Namun sebuah tangan yang menyentuh bahuku mengagetkanku, aku menengok ke arah pemilik
tangan tersebut. Dan ternayata tangan itu adalah tangan orang yang ingin ku
temui di tempat ini.
“Mba
masih nggak ikhlas?” tanya Andi yang juga ikut duduk di samping makam.
“Rasanya
sulit sekali untuk mengikhlaskannya, Mas. Hafi terlanjur menjadi bagian dalam
diri saya.”. ceritaku.
“Sebaiknya
Mba ikhlaskan kepergian Mas Hafi. Biar Mas Hafi tenang. Pasti disana Mas Hafi
sedih melihat Mba yang terus menangis.” Hibur Andi. Aku tersenyum mendengar
ucapannya, ucapan sederhananya membuatku lebih tenang untuk saat ini.
“Memangnya,
Mas Hafi itu siapanya Mba?” tanya Andi tiba-tiba.
“Dia
calon suami saya. Hafi meninggal karena kecelakaan saat ia pulang bekerja. Dan akhirnya,
disinilah ia sekarang.” Aku menyandarkan kepalaku ke nisan Hafi.
“Tragis
sekali ya, Mba. Tapi, dibalik semua itu pasti Allah sudah menyiapkan hal yang
lebih indah lagi dari ini Mba. Mba harus sabar dan ikhlas agar Allah
menggantinya dengan yang lebih baik lagi.”. Aku kembali hanya bisa tersenyum
mendengar ucapan Andi. Dia benar-benar memiliki pemikiran yang sangat dewasa.
“Terima
kasih ya, Mas. Saya benar-benar menjadi lebih tenang sekarang. Jujur, alasan
saya ke sini bukan hanya uintuk mengunjungi makam Hafi, tapi juga untuk bertemu
Mas Andi.” Kataku dengan wajah yang tersipu.
“Lho,
kok gitu, Mba?” tanya Andi.
“Saya
juga nggak tahu, tapi saya benar-benar seperti mempunyai harapan lagi untuk
hidup saat mendengar ucapan-ucapan Mas Andi.”. Andi tersipu mendengar ucapanku.
“Mas,
mau kan jadi teman saya?

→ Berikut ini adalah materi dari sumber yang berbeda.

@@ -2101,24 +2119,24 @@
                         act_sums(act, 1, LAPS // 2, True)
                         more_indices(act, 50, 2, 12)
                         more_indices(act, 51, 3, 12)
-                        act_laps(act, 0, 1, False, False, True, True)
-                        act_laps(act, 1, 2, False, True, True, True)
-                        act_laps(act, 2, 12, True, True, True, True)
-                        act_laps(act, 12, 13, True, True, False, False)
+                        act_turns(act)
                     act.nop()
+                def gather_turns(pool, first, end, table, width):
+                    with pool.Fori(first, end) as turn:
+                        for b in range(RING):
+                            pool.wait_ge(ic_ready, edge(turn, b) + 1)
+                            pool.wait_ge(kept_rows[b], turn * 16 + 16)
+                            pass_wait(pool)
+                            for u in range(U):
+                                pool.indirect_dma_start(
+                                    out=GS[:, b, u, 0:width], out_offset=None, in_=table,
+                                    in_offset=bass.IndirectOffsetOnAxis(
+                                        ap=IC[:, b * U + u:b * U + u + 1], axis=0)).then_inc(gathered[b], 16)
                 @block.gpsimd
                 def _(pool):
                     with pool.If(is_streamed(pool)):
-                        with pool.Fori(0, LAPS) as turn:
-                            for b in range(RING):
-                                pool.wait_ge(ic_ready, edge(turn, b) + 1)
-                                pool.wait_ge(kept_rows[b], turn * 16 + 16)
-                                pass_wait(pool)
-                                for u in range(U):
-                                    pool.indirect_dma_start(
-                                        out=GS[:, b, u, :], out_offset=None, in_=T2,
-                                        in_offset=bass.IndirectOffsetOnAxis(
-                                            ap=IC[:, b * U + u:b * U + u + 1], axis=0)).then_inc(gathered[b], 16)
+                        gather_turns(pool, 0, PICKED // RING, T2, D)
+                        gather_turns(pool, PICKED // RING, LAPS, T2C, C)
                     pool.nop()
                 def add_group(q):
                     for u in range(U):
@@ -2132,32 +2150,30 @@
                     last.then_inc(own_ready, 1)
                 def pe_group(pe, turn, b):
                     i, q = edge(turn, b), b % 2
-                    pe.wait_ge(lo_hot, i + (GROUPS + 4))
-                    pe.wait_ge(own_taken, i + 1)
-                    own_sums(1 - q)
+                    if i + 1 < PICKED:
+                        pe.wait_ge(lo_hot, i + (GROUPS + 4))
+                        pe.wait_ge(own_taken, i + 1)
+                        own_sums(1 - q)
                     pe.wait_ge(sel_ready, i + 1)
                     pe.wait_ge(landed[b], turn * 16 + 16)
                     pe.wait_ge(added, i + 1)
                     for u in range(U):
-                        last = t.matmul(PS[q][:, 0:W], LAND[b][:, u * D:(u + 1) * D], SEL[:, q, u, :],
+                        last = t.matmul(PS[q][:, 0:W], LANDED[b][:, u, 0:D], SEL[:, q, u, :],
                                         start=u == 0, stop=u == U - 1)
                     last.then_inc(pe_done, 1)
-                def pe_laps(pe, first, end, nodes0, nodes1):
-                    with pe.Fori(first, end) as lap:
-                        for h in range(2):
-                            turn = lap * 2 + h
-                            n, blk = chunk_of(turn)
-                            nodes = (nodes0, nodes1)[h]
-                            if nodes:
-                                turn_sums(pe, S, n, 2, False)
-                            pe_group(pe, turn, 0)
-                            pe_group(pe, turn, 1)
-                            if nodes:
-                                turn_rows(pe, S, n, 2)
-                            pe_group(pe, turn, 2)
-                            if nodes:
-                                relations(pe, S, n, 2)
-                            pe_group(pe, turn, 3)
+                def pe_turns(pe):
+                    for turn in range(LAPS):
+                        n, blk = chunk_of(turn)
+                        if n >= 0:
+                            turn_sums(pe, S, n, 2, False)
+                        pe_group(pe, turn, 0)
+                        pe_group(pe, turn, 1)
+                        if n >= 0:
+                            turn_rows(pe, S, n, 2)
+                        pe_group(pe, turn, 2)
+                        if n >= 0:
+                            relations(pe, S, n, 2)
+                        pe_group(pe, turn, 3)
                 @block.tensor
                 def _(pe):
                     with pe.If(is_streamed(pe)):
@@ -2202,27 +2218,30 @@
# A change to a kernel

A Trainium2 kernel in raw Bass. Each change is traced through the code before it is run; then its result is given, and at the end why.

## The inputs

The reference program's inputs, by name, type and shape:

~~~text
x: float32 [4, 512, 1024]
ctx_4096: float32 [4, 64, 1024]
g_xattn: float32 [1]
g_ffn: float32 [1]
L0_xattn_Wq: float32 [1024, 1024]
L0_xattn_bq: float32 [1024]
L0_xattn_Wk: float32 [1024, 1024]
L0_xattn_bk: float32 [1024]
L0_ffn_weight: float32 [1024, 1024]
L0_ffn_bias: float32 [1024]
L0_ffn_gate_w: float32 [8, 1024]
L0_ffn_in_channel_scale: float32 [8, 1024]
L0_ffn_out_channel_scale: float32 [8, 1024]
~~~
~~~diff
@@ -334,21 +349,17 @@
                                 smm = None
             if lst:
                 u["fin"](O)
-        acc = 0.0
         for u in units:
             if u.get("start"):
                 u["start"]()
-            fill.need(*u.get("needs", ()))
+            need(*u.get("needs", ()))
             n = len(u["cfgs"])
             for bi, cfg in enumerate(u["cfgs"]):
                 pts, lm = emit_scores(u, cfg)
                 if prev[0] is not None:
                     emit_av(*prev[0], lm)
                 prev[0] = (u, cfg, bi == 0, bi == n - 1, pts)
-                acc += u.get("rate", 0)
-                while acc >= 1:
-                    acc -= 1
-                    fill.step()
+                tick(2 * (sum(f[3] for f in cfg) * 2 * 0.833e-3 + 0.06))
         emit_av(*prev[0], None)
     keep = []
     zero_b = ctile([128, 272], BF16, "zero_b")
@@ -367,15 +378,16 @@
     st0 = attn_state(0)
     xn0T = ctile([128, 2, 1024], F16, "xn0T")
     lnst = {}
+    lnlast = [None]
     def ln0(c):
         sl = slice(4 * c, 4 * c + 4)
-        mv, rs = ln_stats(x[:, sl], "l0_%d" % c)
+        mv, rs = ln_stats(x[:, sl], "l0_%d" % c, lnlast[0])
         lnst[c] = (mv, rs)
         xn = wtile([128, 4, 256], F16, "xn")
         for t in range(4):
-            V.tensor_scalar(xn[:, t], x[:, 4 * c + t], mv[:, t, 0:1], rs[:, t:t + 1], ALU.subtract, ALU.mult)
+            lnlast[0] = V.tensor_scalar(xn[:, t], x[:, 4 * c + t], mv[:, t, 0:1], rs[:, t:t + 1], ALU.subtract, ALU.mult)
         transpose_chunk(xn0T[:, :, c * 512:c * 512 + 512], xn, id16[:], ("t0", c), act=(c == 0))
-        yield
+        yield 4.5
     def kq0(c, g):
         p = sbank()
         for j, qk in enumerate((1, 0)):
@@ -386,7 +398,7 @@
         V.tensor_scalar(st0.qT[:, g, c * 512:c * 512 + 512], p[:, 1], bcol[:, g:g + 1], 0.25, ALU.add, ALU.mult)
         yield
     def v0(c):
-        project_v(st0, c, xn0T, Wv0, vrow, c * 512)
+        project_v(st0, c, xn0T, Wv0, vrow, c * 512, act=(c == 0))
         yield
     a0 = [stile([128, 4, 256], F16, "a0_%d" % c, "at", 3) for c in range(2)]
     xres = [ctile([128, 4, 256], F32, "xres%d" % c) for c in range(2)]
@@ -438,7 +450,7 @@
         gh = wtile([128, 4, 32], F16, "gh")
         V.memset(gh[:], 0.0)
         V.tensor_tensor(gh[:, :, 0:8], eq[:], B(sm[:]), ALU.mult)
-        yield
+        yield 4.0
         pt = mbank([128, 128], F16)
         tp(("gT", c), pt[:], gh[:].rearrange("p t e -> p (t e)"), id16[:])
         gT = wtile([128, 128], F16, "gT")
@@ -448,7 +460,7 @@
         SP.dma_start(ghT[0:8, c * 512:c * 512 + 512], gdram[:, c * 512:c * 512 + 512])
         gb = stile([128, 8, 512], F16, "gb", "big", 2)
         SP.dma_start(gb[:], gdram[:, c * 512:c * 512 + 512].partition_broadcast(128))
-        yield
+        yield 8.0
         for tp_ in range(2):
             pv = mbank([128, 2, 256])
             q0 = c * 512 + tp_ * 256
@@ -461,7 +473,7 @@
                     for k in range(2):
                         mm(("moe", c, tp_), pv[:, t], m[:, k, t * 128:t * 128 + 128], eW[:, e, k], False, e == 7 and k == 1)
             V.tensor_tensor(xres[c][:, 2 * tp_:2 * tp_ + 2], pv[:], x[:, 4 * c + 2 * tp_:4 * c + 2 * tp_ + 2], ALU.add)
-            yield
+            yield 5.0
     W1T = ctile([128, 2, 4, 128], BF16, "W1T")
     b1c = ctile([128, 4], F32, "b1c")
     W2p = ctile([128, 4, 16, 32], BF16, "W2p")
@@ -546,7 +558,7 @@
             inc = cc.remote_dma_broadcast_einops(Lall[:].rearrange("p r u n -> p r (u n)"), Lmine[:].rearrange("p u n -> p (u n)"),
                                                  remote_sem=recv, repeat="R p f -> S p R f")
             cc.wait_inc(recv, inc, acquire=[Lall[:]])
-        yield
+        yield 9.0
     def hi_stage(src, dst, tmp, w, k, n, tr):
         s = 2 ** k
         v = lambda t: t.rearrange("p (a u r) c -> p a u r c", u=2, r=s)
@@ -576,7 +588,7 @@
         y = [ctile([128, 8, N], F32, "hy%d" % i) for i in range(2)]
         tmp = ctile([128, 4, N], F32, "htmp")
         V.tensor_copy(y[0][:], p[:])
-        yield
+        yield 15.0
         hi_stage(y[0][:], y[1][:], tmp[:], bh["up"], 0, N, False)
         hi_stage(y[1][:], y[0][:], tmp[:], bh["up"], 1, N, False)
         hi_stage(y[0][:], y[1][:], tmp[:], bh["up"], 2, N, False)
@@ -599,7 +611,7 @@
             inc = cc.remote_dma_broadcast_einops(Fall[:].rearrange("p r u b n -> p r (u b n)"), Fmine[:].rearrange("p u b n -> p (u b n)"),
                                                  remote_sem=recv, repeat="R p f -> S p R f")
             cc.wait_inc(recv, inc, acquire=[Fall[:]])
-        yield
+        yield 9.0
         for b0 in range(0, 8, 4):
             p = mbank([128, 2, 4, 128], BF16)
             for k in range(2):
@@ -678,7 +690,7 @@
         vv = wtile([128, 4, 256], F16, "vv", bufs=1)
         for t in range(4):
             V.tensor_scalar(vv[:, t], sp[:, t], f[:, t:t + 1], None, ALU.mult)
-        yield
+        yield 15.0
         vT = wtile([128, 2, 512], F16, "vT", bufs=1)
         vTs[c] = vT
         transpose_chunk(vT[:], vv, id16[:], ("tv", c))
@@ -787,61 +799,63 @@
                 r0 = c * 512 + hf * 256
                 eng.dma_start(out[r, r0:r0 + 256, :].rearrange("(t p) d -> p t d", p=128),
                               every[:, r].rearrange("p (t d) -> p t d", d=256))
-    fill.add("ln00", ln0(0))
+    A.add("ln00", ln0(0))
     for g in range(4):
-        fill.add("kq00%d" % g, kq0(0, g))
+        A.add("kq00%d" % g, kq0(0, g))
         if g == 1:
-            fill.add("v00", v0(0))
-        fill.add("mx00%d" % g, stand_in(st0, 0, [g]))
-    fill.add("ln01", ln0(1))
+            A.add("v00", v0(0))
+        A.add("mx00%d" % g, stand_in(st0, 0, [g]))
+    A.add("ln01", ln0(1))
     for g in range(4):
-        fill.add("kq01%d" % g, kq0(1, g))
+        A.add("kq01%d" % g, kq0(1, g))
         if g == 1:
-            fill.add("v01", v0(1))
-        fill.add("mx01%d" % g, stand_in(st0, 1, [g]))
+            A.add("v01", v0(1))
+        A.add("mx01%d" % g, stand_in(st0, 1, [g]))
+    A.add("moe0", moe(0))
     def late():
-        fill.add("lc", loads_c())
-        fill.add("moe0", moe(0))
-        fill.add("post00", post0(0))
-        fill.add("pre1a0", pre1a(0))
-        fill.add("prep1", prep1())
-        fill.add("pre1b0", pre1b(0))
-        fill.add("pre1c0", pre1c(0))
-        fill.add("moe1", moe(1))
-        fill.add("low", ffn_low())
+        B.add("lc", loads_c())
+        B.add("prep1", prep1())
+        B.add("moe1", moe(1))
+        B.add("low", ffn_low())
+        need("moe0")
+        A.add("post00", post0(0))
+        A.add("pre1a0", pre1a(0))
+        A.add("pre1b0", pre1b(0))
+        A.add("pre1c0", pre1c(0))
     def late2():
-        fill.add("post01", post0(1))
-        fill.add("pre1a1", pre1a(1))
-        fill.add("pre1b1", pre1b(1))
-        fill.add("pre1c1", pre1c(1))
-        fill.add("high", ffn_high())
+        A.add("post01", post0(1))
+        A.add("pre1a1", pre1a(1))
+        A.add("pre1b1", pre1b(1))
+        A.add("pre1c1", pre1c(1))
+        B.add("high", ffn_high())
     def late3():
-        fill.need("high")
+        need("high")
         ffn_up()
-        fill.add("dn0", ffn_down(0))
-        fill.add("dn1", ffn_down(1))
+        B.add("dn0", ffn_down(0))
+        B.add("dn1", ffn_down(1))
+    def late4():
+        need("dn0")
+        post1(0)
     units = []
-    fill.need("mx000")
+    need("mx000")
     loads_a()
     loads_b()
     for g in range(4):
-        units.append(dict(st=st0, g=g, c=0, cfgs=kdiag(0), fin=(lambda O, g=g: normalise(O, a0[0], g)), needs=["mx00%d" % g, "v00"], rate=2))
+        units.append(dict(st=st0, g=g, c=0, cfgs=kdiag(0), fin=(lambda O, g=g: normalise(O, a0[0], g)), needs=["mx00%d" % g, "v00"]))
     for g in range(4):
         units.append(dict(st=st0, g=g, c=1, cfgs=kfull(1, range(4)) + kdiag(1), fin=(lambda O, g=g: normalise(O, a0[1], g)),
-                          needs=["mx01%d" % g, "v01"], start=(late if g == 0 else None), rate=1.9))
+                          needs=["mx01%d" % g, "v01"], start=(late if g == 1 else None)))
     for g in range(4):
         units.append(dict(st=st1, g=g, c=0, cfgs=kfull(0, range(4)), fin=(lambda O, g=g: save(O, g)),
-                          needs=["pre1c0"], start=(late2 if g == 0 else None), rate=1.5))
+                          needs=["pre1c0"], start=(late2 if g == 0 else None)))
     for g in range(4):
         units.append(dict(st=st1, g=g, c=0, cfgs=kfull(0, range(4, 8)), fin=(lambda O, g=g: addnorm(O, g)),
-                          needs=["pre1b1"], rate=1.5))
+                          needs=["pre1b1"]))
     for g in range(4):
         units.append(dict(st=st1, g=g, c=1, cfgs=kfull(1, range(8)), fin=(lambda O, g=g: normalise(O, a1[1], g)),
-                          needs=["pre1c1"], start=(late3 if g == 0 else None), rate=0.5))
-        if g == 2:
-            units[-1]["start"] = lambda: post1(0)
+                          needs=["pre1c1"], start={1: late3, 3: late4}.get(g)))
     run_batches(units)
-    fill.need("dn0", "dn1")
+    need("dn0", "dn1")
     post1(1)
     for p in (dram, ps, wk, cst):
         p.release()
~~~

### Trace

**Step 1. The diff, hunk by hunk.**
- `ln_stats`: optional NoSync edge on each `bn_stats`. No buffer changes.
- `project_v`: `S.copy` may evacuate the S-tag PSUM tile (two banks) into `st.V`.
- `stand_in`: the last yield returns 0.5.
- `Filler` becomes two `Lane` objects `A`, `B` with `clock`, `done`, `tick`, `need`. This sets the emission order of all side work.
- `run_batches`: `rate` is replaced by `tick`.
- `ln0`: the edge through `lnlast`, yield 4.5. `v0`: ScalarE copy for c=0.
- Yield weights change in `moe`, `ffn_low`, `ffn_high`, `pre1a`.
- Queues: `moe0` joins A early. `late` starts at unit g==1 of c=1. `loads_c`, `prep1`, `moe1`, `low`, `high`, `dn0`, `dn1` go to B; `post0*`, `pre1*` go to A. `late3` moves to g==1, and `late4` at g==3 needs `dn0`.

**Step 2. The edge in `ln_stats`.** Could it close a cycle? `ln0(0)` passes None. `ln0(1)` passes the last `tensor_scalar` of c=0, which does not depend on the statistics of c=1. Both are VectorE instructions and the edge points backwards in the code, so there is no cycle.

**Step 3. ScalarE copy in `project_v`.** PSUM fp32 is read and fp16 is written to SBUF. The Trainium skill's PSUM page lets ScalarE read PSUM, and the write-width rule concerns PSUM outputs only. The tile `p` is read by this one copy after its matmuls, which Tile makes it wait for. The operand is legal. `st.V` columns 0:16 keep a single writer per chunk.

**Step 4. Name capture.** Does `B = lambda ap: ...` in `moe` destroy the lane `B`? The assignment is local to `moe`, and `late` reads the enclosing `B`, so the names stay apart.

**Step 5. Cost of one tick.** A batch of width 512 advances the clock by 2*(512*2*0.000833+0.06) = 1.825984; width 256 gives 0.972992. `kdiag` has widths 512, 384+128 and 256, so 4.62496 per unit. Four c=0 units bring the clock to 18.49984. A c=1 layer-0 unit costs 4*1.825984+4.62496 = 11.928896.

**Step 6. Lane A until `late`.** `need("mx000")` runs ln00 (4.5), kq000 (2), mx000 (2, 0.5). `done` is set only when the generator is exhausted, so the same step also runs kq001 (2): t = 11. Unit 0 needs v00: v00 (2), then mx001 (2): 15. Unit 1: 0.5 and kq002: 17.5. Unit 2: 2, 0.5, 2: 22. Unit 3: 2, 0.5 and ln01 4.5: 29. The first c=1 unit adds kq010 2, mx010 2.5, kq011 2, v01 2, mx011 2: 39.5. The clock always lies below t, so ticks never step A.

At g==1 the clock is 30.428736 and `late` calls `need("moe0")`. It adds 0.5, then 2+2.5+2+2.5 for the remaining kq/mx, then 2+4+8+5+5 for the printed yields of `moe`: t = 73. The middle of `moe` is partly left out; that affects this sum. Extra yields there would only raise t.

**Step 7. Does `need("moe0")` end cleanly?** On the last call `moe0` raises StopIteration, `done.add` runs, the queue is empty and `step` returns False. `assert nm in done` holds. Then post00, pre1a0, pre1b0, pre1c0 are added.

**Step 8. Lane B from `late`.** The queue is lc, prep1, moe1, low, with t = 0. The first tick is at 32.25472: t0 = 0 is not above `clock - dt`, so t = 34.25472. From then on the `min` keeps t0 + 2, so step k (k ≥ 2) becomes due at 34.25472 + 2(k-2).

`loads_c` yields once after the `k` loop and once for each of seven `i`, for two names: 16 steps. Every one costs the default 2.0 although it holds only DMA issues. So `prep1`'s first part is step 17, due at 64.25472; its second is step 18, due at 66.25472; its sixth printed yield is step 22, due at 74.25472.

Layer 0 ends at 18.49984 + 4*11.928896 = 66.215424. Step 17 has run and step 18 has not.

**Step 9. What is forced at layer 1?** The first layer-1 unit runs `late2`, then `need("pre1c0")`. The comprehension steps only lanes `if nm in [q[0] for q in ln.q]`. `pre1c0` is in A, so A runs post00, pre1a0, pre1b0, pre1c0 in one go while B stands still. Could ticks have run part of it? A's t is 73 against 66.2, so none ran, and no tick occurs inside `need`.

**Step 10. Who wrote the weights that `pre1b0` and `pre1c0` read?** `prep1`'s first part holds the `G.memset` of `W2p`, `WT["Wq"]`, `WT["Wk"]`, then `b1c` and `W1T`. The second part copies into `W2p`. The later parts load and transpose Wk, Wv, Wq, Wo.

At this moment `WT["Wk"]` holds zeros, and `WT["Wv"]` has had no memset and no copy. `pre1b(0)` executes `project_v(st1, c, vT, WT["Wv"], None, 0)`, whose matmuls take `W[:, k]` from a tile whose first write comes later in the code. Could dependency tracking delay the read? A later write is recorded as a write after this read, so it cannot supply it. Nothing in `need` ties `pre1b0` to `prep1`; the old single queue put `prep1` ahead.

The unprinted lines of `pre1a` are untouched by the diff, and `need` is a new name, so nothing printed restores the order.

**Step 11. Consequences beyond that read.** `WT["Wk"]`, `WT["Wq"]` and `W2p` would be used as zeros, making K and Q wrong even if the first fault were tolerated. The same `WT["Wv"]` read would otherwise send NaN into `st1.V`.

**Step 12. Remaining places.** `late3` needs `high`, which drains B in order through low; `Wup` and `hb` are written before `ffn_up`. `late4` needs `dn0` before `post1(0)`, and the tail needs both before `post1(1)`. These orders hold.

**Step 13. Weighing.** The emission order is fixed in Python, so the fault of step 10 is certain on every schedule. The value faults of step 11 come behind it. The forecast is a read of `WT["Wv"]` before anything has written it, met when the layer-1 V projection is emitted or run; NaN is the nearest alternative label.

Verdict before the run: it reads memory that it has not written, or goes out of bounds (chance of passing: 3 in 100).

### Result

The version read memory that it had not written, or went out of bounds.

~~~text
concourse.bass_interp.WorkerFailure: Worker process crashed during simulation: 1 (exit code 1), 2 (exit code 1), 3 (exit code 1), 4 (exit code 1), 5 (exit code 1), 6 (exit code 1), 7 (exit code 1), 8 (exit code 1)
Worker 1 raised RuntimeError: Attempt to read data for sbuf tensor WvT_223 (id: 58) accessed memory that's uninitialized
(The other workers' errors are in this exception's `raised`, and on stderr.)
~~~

Setidaknya, saya punya teman untuk bercerita?”
pintaku.
“Tentu
saja mau,Mba. Saya mau sekali jadi teman Mba.” Jawab Andi.
“Syukurlah,
kalau begitu.” Ucapku dengan wajah yang senang. Andi pun tersenyum. Kami akhirnya
pergi meninggalkan makam Hafi, Andi mengajakku untuk sarapan bersama untuk
merayakan pertemanan kami, aku menyetujuinya dan kami mencari tempat terdekat
untuk sarapan.
Pagi
ini, rasanya aku kembali bersemangat. Aku merasa Hafi telah kembali bersamaku
melalui Andi. Hari ini kami berencana untuk mengunjungi makam Hafi, 3 hari yang
lalu Andi berniat ingin melamarku, dan ia ingin meminta restu pada Hafi agar
kami bisa menikah akhir bulan nanti.